It's typically easy for us to pray prayers of petition, asking God to help us in our time of need.
Even praying prayers of thanksgiving can be easy, as we might thank God for responding to one of our requests.
Prayers of praise, however, are not usually on our to-do list. We don't always think about praising God for his goodness.
The Catechism of the Catholic Church reminds us of this type of prayer in its section on prayer:
Praise is the form of prayer which recognizes most immediately that God is God. It lauds God for his own sake and gives him glory, quite beyond what he does, but simply because HE IS. It shares in the blessed happiness of the pure of heart who love God in faith before seeing him in glory.
The most perfect form of praise is to simply praise God for "his own sake," not in response to a favor granted, but simply because he is God and we love him.
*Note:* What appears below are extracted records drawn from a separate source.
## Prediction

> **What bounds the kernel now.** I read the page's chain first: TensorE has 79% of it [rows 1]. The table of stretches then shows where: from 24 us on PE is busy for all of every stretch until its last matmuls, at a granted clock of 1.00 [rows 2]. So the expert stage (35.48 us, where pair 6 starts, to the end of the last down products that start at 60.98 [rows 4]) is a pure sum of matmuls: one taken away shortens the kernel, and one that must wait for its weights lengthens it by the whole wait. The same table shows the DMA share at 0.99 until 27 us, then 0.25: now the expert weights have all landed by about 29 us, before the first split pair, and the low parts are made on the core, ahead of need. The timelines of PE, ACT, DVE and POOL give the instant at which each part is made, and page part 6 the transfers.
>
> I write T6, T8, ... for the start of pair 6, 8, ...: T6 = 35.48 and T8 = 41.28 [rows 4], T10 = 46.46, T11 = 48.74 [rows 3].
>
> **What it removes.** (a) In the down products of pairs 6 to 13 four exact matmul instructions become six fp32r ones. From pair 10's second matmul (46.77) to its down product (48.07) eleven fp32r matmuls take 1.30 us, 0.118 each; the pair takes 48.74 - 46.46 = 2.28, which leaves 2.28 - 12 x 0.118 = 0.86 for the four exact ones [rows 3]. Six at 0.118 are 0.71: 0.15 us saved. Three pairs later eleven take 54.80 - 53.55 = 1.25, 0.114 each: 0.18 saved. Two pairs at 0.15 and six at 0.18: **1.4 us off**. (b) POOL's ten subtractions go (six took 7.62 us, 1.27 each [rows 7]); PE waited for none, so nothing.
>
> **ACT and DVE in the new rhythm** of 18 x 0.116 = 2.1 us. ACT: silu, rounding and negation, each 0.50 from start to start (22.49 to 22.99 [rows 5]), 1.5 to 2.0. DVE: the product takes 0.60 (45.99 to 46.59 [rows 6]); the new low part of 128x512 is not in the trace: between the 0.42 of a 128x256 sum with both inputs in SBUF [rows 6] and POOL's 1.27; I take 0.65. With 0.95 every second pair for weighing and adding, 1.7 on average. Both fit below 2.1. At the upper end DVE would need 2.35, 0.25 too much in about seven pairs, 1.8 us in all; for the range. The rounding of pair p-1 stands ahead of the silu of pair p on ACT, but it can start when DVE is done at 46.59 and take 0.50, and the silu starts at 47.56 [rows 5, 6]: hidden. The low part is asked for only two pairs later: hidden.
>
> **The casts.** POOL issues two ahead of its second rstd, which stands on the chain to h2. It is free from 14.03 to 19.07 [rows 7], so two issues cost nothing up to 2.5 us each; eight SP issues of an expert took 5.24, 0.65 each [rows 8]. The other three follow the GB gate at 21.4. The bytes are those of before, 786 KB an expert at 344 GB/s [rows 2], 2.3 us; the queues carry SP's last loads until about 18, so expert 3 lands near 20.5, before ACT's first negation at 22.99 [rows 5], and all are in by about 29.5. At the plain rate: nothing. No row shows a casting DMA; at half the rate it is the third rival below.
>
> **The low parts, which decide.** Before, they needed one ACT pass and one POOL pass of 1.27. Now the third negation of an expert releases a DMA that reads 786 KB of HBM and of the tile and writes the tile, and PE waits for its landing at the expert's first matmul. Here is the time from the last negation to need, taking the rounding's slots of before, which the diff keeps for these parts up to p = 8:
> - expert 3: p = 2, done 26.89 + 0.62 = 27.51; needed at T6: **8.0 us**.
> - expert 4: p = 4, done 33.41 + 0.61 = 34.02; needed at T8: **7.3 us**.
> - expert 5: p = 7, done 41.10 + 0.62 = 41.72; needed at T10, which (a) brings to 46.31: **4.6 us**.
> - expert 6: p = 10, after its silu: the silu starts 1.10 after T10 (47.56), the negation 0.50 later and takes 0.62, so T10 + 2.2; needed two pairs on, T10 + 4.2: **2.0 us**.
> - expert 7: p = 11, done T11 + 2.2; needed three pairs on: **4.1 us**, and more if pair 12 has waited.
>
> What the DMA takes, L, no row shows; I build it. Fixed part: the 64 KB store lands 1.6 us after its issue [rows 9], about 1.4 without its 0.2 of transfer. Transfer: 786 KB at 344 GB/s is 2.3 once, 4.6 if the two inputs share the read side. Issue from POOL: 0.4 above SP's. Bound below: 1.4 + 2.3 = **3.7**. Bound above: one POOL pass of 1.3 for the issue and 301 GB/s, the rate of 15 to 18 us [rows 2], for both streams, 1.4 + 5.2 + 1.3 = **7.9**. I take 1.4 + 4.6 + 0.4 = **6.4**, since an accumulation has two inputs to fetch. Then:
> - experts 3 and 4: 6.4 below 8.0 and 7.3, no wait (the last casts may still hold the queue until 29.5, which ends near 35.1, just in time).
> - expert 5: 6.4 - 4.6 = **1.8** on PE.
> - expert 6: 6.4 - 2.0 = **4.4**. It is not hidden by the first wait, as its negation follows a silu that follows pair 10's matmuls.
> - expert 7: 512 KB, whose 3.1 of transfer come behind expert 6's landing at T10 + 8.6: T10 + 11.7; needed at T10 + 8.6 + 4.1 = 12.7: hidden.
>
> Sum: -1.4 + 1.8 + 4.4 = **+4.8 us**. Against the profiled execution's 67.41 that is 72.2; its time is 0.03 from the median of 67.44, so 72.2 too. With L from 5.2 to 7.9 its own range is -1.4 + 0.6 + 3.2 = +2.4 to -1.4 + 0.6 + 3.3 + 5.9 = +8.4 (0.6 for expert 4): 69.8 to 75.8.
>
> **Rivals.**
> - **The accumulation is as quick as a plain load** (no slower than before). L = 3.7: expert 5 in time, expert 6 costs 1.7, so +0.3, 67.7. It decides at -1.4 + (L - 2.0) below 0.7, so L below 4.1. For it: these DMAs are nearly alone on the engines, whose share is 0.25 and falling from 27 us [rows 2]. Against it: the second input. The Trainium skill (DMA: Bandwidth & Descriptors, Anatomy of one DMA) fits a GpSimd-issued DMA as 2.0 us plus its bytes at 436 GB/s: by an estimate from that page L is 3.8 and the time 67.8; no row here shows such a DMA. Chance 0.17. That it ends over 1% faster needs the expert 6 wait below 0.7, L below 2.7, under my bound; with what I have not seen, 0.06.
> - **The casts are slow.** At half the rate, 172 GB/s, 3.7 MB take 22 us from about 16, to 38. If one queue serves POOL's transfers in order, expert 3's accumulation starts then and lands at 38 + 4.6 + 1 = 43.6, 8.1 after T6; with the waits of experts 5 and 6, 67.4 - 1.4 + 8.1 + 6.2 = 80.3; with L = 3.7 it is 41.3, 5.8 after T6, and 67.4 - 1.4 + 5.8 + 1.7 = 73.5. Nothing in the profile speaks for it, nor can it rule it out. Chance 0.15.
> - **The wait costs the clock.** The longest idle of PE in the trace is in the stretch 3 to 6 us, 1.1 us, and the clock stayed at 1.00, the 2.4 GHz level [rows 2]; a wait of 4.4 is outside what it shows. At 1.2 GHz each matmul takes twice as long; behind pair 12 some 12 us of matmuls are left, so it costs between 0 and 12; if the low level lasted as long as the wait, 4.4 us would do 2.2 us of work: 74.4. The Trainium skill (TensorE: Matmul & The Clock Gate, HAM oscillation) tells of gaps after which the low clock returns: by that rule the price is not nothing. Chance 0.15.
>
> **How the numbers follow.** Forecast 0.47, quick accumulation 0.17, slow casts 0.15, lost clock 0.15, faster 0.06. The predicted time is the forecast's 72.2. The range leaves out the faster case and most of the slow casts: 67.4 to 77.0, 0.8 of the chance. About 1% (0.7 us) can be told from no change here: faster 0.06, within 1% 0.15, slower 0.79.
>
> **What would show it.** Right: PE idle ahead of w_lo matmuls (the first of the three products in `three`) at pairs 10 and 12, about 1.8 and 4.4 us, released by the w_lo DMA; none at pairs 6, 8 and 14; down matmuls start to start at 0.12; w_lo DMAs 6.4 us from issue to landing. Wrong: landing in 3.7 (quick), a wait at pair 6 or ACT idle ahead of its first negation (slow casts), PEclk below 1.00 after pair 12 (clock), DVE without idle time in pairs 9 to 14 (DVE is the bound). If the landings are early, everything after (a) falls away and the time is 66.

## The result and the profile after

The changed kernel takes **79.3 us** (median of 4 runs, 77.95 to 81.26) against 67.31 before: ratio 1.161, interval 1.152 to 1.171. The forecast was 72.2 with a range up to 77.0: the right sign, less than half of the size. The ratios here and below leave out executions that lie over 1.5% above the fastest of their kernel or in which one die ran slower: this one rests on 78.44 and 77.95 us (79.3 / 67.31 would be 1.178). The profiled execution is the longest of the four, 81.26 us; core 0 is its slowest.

Praise can also encapsulate all of our prayers and further bring them to God:
By praise, the Spirit is joined to our spirits to bear witness that we are children of God, testifying to the only Son in whom we are adopted and by whom we glorify the Father. Praise embraces the other forms of prayer and carries them toward him who is its source and goal: the "one God, the Father, from whom are all things and for whom we exist."
Do we ever praise God? If we do, how often do we praise God for simply being God?
As we examine our own prayer life, we should consider what role praise has in it.